- **What you will do**: Start at the line below containing "# A change to a kernel" and stop at the line containing "A Trainium2 kernel". Repeat every line of that stretch exactly, and nothing outside it.

- - - - - - -

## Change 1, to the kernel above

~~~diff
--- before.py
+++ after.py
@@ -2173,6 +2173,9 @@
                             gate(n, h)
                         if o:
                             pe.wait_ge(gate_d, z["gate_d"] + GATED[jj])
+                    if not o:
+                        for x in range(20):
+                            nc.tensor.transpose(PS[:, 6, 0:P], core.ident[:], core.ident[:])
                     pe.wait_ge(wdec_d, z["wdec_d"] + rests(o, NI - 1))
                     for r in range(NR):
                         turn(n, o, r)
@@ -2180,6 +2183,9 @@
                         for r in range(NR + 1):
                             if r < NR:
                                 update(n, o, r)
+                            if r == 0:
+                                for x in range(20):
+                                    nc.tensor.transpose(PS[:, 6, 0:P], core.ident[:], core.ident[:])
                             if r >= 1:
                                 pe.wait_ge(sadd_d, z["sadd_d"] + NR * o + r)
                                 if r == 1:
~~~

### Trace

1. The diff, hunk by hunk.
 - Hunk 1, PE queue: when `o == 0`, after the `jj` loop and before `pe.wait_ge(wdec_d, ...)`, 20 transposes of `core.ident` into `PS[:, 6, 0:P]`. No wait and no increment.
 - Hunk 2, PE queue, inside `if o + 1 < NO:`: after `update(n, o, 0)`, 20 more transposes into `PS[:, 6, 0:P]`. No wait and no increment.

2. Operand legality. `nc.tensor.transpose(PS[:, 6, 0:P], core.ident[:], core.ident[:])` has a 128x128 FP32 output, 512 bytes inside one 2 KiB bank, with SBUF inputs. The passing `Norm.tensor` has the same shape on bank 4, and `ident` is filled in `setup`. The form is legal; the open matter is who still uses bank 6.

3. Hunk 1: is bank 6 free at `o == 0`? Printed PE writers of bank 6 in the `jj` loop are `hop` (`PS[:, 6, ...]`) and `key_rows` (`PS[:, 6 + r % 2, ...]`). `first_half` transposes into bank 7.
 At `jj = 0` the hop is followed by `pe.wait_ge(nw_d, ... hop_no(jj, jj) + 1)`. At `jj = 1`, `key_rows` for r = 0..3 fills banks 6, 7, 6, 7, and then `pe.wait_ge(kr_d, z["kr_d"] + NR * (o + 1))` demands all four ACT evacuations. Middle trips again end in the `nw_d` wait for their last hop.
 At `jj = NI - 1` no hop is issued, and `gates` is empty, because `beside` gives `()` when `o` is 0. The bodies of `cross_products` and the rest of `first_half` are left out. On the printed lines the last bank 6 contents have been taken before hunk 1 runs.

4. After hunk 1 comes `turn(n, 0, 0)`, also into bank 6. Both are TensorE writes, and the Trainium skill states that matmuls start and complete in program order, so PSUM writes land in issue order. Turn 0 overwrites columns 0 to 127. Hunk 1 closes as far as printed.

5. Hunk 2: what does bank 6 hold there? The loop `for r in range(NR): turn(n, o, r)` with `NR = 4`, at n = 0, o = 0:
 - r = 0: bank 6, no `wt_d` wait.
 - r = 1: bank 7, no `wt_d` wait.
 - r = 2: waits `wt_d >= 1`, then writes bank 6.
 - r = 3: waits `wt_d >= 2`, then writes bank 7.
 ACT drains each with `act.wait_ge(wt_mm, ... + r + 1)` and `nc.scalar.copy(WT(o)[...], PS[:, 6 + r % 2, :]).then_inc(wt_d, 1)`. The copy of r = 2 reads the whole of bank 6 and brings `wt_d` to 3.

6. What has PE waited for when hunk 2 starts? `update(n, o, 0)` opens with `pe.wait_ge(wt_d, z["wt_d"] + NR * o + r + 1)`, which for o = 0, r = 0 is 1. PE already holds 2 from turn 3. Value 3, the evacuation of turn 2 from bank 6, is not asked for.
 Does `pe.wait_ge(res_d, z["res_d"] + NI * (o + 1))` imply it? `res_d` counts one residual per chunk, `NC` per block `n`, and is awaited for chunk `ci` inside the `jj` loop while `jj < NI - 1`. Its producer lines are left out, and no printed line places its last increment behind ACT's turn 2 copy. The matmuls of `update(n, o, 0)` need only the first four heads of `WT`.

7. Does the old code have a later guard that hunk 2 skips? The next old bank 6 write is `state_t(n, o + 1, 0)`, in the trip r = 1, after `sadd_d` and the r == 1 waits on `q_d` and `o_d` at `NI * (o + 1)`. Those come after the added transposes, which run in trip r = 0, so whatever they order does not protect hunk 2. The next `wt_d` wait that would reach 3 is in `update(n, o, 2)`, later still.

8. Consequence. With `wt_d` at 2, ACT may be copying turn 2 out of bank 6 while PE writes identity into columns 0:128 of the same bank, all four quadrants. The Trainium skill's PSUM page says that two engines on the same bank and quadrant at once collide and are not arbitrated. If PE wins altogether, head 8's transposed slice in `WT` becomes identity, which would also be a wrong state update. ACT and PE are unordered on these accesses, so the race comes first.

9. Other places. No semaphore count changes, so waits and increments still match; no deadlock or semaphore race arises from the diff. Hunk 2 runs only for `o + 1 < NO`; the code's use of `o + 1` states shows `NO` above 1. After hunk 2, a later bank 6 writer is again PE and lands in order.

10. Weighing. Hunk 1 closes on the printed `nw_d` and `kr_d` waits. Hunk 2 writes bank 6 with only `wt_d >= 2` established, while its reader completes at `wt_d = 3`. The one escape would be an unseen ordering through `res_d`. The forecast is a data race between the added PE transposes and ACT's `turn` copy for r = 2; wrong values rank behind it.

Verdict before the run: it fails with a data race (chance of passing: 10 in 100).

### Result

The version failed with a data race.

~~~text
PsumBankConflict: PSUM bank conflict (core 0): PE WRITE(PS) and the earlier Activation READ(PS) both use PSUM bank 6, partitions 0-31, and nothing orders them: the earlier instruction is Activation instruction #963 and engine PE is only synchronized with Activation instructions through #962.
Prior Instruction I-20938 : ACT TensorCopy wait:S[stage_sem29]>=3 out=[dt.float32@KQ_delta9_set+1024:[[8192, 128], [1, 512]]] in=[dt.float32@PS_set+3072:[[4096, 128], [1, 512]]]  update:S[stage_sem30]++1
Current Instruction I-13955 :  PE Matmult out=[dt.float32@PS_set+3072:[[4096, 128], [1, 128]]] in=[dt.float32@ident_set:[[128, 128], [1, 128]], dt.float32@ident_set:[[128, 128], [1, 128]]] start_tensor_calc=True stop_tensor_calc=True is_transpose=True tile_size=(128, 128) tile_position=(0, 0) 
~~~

- - - - - - -

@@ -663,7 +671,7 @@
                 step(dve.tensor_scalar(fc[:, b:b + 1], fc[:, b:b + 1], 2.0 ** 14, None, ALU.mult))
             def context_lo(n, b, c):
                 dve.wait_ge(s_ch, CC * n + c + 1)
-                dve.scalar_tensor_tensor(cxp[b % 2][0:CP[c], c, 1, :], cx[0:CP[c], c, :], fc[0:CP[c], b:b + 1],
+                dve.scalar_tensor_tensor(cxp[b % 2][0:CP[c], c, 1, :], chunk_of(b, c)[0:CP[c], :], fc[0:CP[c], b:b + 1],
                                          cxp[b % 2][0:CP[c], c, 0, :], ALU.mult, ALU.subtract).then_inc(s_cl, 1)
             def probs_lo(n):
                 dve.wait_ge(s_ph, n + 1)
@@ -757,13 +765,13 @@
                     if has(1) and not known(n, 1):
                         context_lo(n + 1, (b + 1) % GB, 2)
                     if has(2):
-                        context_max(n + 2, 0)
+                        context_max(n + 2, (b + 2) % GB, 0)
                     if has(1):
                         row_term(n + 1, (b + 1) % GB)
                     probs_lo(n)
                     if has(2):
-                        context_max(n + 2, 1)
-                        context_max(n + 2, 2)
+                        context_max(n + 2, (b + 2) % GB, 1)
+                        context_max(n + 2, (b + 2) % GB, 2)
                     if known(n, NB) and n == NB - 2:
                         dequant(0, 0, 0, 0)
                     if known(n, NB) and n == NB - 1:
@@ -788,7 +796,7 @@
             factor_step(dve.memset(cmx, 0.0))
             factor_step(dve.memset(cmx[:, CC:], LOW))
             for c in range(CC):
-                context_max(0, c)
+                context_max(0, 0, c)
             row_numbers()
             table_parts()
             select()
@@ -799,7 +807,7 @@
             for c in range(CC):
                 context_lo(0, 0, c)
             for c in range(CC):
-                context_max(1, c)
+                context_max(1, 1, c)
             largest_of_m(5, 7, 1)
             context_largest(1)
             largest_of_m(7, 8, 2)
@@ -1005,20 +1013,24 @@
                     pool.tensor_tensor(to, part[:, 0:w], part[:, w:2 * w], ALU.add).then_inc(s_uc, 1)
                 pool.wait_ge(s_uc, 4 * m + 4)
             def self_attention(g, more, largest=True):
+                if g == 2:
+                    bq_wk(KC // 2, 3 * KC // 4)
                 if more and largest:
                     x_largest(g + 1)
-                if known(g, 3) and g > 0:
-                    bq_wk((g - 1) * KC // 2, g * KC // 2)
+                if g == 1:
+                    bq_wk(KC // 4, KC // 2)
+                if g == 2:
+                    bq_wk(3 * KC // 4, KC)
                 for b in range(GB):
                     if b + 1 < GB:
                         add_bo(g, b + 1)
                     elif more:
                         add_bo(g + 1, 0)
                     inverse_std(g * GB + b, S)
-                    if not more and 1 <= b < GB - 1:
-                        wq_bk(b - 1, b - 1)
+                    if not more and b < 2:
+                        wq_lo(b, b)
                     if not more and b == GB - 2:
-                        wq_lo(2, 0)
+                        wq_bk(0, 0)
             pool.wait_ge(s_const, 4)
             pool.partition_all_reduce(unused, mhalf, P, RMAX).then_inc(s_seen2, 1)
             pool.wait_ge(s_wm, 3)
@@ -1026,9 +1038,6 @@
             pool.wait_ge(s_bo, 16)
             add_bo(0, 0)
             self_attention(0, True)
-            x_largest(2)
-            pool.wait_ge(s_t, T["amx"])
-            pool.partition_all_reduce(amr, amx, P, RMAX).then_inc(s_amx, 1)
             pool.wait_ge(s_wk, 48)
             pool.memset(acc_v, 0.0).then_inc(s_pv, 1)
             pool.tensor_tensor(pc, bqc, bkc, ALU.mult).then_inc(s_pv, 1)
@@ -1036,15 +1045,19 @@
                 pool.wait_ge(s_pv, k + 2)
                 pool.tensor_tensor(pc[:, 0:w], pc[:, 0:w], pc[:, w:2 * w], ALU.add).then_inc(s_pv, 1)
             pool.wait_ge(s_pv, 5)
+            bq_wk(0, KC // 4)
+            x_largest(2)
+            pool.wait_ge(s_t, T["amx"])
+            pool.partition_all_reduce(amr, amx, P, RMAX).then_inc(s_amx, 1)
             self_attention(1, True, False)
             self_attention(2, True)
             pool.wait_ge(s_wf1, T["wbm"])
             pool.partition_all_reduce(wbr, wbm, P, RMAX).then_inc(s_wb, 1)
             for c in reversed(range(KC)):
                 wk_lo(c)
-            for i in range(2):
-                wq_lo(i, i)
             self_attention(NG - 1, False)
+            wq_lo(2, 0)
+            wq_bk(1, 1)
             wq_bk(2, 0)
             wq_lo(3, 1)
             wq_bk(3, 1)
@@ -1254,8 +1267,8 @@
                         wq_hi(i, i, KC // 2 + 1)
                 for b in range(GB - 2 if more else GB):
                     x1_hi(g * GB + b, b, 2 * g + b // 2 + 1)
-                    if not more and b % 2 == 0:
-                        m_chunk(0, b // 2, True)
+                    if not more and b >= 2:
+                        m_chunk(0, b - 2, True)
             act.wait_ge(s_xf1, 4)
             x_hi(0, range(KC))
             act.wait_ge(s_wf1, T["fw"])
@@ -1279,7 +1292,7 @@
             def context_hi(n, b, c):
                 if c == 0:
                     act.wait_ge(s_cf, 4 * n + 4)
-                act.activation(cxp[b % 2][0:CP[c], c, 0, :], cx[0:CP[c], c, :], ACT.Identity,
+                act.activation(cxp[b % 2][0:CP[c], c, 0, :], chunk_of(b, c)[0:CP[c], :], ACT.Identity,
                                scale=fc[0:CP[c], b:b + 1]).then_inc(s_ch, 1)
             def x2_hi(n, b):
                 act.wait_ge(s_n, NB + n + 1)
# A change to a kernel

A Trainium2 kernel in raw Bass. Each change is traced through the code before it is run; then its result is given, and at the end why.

- - - - - - -

- **Response to the exercise**:
# A change to a kernel

A Trainium2 kernel in raw Bass. Each change is traced through the code before it is run; then its result is given, and at the end why.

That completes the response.